По мнению тех, у кого нет «сидящей» родни, сесть в тюрьму – всё равно что временно умереть. Люди не подозревают, что в стенах СИЗО, лагеря, зоны, тюрьмы бурлит своя жизнь. И это не только удовлетворение базисных потребностей пирамиды Маслоу. Отнюдь. Есть тут и духовные подвиги, и настоящая любовь, и бескорыстная самоотверженность, и поиски смысла бытия, и переосмысление собственной жизни, и многое другое. Как, впрочем, и полная бездуховность, апатия, саморазрушение, садизм и звериная агрессия. Здесь есть всё, что встречается в любом человеческом обществе, потому что тюрьма – это модель социума, построенная на обломках человеческих судеб.
Модель эта, конечно, ущербная. Взять хотя бы бытовую сторону. Супермаркеты, спутниковые антенны, интернет, цифровики, планшеты и айфоны кажутся здесь недосягаемой роскошью, вроде как поп-корн или шипучий аспирин в глухой африканской деревне. Есть, конечно, исключения, но они достаются либо большими деньгами, либо большой кровью.
Главная особенность местного «обчества» – не внешняя одинаковость людей в робе, не тёмное прошлое, выраженное номерами статей УК и не жёсткая иерархия социальных слоёв от «обиженных» до блатных. Главная особенность – острота человеческих отношений. Когда сидишь – невозможно «отсидеться». Весь свой срок, 24 часа в сутки – от звонка до звонка – каждый живёт под десятками пристальных взглядов, и так же пристально всматривается сам. Невозможно спрятаться в свою ракушку, невозможно прикинуться ветошью, невозможно притвориться кем-то другим. Здесь каждый на виду, каждый под микроскопом. Человеческая сущность любого зэка видна как на ладони.
Здесь теряются последние иллюзии и в определенный момент наступает «момент истины», прозрение. Понимаешь, чего стоит государство, в котором живешь. Любой человек, даже самый скрытный, становится прозрачным как кусок пыльного стекла. Узнаешь цену словам и поступкам. Узнаешь цену себе.
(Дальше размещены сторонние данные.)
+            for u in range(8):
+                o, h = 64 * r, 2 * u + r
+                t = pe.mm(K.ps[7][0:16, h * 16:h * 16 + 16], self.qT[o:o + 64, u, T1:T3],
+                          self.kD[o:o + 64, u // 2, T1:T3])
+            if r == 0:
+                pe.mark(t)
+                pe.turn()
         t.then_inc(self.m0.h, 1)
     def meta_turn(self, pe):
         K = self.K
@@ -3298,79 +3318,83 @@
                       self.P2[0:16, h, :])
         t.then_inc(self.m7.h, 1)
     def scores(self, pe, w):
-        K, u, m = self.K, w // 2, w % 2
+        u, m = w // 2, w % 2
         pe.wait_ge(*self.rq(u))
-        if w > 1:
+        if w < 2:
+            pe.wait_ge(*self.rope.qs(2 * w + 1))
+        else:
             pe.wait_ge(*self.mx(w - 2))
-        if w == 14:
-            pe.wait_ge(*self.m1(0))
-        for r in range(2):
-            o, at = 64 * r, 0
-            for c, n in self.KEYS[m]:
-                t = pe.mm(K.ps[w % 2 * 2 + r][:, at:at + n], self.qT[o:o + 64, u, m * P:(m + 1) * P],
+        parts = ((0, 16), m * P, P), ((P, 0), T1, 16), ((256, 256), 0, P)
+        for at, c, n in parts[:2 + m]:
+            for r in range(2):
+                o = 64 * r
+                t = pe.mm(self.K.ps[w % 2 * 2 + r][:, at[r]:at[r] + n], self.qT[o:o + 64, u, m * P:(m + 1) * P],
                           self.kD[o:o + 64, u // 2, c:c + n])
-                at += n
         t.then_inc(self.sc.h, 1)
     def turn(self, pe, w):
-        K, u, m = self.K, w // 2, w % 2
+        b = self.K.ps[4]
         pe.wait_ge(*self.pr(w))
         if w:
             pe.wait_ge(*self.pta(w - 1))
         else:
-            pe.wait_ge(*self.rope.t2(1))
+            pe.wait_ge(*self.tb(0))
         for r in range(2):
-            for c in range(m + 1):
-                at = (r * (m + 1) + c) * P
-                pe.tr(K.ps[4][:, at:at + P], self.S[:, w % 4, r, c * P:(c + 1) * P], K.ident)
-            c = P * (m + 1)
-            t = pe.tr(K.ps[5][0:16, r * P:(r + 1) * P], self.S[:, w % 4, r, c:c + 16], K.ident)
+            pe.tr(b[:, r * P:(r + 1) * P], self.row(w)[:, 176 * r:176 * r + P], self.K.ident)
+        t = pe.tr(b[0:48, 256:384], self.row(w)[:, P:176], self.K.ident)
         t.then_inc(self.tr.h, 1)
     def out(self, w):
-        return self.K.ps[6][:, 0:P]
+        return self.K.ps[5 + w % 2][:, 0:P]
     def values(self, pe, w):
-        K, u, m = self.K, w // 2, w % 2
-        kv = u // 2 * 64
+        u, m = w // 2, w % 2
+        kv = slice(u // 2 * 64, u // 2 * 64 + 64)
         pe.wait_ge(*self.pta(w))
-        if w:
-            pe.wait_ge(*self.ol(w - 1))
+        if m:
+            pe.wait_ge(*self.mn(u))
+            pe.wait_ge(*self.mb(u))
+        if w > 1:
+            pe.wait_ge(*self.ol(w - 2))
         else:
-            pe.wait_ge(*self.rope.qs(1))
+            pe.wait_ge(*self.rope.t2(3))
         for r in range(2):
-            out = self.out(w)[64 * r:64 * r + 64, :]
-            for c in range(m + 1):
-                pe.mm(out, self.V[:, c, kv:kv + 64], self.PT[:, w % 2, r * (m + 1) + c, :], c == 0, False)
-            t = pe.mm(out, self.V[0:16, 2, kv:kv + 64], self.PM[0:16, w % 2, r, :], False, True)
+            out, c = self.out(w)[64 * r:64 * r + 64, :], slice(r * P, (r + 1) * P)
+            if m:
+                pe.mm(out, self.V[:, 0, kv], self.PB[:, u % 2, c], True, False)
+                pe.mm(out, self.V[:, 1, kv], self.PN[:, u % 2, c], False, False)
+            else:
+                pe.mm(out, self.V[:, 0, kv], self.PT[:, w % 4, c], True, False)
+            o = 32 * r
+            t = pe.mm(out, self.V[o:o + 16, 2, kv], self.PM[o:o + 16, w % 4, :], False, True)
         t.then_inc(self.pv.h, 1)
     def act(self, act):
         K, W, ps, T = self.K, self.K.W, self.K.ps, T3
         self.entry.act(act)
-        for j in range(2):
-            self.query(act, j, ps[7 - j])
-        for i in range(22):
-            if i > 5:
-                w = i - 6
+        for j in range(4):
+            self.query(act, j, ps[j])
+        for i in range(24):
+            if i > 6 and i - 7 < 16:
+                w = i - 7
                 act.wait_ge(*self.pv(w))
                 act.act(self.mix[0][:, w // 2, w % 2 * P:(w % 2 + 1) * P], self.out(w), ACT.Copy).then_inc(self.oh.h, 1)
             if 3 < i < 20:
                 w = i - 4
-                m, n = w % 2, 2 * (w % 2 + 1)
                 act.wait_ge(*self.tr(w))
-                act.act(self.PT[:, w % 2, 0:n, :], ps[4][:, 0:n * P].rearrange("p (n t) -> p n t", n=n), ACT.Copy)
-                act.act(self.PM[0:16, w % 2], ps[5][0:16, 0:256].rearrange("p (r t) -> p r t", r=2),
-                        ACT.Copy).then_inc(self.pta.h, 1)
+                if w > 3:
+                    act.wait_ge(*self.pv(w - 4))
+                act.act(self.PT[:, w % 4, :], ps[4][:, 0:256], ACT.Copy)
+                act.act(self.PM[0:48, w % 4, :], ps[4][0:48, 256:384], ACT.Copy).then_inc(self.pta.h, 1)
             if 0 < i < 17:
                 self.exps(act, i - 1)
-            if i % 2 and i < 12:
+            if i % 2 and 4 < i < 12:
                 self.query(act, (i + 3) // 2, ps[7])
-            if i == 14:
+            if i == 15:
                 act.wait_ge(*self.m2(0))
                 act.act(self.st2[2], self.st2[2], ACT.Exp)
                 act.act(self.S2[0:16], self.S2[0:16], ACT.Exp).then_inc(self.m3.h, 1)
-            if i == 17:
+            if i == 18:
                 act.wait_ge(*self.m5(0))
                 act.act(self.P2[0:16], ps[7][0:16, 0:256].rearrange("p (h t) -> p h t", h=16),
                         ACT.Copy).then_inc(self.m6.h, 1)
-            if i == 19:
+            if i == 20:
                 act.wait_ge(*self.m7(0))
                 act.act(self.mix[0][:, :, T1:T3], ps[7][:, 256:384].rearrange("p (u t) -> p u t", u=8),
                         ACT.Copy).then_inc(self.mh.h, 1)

…А в остальном тюрьма как тюрьма. Всё то же, что и сто лет назад. Старые бараки. Отвратительная еда. Убогие условия жизни. Грубый конвой. Грубый, вплоть до мордобоя, садизма и пыток. Впрочем, это куда повезёт попасть. Говорят, новые Питерские Кресты почище пятизвездочного отеля будут. А вот Ульяновское СИЗО, которое как-то «самовозгорелось» из-за короткого замыкания, унеся жизни четырех человек, было построено аж в 1861 году. Местные чиновники поспешили отчитаться, что «грамотные действия оперативников и сотрудников ФСИН помогли избежать больших жертв». Скажете – Ульяновск глушь? Весной 2006 году горела «Матросская тишина» – практически центр столицы – тоже «короткое замыкание» и тоже с человеческими жертвами. Так что в России горят не только избы…
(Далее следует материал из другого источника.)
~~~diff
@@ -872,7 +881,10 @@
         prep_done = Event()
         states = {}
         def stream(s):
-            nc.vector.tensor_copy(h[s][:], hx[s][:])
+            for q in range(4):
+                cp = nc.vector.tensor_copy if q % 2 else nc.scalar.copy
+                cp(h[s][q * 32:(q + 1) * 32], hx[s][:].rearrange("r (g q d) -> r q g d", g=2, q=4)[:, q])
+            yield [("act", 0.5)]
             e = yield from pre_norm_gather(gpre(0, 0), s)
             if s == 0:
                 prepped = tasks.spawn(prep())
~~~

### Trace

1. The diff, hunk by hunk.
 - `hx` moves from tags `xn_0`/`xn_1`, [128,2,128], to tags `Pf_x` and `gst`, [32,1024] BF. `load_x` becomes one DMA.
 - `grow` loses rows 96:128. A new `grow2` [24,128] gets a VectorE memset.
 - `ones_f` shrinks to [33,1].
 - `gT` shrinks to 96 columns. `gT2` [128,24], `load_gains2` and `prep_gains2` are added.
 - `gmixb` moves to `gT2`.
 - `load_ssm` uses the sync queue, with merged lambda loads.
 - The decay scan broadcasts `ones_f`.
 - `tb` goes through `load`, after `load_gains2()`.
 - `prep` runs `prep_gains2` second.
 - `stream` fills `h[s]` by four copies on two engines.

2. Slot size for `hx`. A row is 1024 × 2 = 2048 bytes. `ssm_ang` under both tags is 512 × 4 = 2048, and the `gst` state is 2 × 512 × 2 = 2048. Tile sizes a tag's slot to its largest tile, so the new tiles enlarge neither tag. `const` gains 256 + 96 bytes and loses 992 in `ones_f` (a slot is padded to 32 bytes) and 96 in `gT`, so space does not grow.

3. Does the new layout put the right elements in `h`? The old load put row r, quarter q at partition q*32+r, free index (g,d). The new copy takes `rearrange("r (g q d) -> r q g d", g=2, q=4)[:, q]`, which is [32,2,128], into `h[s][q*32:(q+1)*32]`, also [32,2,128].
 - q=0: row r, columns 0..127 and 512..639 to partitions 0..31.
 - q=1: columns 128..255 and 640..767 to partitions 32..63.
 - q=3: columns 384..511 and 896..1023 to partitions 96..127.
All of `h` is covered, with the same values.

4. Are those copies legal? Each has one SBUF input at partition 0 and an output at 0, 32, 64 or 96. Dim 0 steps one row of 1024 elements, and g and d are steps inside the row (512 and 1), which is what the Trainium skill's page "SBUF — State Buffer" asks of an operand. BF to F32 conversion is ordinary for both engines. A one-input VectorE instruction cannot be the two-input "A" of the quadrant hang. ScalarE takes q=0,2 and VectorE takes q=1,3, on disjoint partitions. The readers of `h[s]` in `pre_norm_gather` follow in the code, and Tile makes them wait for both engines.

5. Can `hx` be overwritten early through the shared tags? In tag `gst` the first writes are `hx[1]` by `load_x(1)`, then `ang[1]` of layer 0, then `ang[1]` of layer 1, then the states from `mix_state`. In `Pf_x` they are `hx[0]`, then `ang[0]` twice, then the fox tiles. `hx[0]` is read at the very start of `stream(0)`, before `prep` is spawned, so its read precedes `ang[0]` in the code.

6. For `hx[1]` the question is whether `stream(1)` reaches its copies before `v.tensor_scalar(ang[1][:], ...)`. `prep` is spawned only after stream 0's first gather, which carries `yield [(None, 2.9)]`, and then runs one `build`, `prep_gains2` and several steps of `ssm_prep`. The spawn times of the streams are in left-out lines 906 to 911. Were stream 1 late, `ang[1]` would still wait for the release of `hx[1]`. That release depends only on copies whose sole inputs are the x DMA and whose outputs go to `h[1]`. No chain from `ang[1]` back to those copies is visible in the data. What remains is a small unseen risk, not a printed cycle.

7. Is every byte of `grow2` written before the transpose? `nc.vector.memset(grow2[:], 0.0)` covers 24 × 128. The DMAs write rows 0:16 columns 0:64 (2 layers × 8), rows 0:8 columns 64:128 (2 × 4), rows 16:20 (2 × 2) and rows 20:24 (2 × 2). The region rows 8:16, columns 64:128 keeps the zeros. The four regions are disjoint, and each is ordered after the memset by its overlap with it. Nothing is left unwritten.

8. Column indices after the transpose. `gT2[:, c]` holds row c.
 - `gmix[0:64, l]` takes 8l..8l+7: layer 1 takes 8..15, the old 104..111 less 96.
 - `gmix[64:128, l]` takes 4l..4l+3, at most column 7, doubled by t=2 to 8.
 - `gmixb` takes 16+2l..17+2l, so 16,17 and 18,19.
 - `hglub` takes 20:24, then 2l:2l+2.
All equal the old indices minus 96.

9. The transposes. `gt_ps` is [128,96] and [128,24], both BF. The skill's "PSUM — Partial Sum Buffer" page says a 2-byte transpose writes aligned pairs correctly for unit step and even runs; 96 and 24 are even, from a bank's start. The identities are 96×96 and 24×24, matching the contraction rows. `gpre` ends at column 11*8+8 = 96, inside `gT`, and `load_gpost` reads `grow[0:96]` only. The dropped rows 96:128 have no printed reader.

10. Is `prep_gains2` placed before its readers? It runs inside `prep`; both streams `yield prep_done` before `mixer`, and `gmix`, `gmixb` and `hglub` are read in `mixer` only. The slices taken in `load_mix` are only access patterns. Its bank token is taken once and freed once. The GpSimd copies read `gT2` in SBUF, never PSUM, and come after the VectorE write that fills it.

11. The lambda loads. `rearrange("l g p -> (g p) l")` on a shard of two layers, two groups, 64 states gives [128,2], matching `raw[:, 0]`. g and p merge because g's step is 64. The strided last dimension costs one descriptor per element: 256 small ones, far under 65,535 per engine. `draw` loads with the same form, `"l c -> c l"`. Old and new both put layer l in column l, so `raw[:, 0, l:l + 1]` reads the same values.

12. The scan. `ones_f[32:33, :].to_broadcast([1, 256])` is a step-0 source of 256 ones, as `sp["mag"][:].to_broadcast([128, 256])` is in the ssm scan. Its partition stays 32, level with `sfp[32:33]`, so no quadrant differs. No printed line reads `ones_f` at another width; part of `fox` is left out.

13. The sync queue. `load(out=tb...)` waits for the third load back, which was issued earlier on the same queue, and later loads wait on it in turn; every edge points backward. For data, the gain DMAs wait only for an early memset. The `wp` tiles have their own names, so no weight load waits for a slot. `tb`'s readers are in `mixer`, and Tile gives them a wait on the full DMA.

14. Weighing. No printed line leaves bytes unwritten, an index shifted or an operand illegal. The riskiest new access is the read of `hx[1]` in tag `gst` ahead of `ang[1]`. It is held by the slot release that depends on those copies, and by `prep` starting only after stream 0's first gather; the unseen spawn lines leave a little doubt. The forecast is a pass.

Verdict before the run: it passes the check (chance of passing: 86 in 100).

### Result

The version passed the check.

Впрочем, старые тюрьмы, новые – один чёрт. Люди везде одни и те же. Души не отреставрируешь. Привычкам капитальный ремонт не сделаешь. А главная привычка в любом ИУ одна – зэк это бесправное существо, «контингент», быдло. И отношение к нему соответствующее – хоть заслужил человек это, хоть нет. Это для родных ты сыночек, муж, братик. Здесь ты «осУжденный». Хорошо хоть с фамилией, а не с номером. И спасибо, что клейма уже не ставят, как в царских тюрьмах – только нашивки с фамилией. В общем, российская тюрьма XXI века – это тюрьма с «человеческим лицом». Хотя, конечно, смотря с чем сравнивать.
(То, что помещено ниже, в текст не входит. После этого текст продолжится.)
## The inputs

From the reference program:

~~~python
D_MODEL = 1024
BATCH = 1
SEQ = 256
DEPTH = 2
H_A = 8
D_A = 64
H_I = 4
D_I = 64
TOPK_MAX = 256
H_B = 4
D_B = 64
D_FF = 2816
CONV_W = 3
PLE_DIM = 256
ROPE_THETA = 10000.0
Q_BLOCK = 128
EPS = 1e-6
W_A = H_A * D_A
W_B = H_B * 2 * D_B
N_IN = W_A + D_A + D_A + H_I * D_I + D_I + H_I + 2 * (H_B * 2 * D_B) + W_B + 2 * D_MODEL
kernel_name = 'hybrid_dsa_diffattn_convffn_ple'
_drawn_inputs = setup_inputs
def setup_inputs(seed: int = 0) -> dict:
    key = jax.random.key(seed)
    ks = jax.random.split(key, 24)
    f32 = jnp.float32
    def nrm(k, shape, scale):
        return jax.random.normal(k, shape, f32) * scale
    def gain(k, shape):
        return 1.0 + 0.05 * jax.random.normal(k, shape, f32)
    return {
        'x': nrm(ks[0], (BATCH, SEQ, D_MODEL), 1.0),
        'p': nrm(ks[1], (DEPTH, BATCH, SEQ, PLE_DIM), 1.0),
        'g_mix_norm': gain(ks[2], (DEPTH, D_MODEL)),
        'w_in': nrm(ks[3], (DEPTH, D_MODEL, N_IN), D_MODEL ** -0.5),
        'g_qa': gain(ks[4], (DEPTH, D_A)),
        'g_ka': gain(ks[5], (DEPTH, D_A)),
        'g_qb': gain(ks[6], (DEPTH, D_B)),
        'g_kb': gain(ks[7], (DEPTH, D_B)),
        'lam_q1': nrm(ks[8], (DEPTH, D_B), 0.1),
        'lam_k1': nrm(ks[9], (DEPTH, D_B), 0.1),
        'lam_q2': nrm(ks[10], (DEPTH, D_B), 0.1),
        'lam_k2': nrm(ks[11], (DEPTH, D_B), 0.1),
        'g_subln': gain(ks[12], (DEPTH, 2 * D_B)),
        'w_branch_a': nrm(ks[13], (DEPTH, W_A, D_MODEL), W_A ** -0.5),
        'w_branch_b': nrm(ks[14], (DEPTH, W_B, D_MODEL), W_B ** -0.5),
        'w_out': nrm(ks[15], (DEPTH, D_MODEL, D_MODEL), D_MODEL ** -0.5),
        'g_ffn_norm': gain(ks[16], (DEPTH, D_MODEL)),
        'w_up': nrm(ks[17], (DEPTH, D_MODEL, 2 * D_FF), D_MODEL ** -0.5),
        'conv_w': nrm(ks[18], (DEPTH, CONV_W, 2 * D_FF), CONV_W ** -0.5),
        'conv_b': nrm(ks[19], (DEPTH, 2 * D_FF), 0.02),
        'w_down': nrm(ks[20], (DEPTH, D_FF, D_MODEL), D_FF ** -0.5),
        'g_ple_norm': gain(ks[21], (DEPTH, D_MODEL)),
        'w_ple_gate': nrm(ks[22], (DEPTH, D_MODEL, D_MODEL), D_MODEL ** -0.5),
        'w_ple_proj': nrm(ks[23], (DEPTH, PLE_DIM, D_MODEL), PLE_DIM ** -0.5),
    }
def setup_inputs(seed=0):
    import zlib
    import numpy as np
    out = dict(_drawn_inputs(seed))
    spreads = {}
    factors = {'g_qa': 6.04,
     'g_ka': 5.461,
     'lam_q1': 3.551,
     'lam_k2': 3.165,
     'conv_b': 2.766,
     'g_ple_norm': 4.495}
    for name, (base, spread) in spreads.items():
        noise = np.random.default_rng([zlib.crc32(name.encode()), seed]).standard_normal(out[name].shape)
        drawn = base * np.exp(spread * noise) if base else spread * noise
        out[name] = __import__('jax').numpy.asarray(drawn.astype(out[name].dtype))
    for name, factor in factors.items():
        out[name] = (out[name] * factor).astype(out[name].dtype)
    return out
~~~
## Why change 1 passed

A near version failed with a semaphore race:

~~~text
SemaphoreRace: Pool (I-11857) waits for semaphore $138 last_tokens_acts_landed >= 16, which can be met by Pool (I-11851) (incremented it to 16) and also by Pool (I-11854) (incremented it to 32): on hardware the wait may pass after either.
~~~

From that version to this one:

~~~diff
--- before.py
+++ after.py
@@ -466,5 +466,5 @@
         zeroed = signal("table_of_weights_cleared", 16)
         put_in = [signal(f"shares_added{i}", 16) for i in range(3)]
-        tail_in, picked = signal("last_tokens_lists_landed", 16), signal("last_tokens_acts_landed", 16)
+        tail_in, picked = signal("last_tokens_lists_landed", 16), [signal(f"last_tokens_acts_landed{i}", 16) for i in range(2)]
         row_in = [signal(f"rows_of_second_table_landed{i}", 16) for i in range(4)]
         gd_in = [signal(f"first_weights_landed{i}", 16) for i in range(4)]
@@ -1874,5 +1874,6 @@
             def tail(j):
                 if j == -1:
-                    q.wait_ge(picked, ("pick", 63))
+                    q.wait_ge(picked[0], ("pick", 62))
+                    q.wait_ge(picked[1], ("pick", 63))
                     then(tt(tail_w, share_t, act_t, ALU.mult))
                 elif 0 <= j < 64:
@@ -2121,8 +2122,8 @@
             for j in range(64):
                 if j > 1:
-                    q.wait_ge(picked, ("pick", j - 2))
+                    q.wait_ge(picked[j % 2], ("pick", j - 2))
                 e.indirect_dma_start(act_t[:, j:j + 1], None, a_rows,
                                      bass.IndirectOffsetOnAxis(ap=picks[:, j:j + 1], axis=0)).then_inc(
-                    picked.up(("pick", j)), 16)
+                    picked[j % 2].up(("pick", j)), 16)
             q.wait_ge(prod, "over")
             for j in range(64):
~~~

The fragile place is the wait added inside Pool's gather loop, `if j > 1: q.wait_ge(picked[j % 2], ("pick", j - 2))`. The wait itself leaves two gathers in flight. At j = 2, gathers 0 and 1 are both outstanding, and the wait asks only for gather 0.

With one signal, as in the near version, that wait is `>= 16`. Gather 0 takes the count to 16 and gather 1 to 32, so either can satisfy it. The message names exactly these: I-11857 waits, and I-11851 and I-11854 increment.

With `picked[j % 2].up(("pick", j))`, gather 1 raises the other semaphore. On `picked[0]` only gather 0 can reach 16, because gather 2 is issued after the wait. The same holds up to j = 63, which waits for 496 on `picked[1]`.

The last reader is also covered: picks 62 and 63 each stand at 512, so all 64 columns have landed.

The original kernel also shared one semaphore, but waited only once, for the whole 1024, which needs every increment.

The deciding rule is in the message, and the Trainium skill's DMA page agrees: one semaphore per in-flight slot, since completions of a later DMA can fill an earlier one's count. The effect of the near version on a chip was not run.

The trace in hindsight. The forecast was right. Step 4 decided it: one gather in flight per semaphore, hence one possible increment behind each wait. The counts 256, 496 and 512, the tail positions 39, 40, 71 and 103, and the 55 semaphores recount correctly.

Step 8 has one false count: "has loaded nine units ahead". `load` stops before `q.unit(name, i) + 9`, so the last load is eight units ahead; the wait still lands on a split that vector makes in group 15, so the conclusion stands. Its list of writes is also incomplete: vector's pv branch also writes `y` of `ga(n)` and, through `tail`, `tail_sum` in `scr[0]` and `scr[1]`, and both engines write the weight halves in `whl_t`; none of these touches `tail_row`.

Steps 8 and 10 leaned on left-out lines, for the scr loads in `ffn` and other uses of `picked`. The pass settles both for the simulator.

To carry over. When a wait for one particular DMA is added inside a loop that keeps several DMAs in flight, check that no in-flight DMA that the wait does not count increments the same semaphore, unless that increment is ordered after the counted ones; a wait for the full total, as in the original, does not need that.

В конце 19 века в тюрьмах практически при каждой камере были старосты (что-то вроде современных «семейников»). И такими старостами в своё время были люди, чьими именами до сих пор названы улицы всех крупных российских городов – Дзержинский, Урицкий, Калинин. А уж то, что в своё время «осУжденными» были Ленин и Сталин, Достоевский и Горький, а чуть позже – Солженицын и Бродский, Русланова и Жжёнов, Королёв и Курчатов, и совсем недавно – Губерман и Лимонов, Новиков и Кучин, Янукович и Ходорковский – вообще общеизвестные факты.
В общем, как пел на мотив «В траве сидел кузнечик» Михаил Ефремов (тоже нынче сиделец) – «В тюрьме сидят людишки, Платошки, Лёшки, Мишки». Так что, тюрьма как тюрьма – с людишками, с операми, с мерзавцами, с политзаключенными, со стукачами, с невиновными, с блатными – со всякими.
Место, где время остановилось, но жизнь продолжается.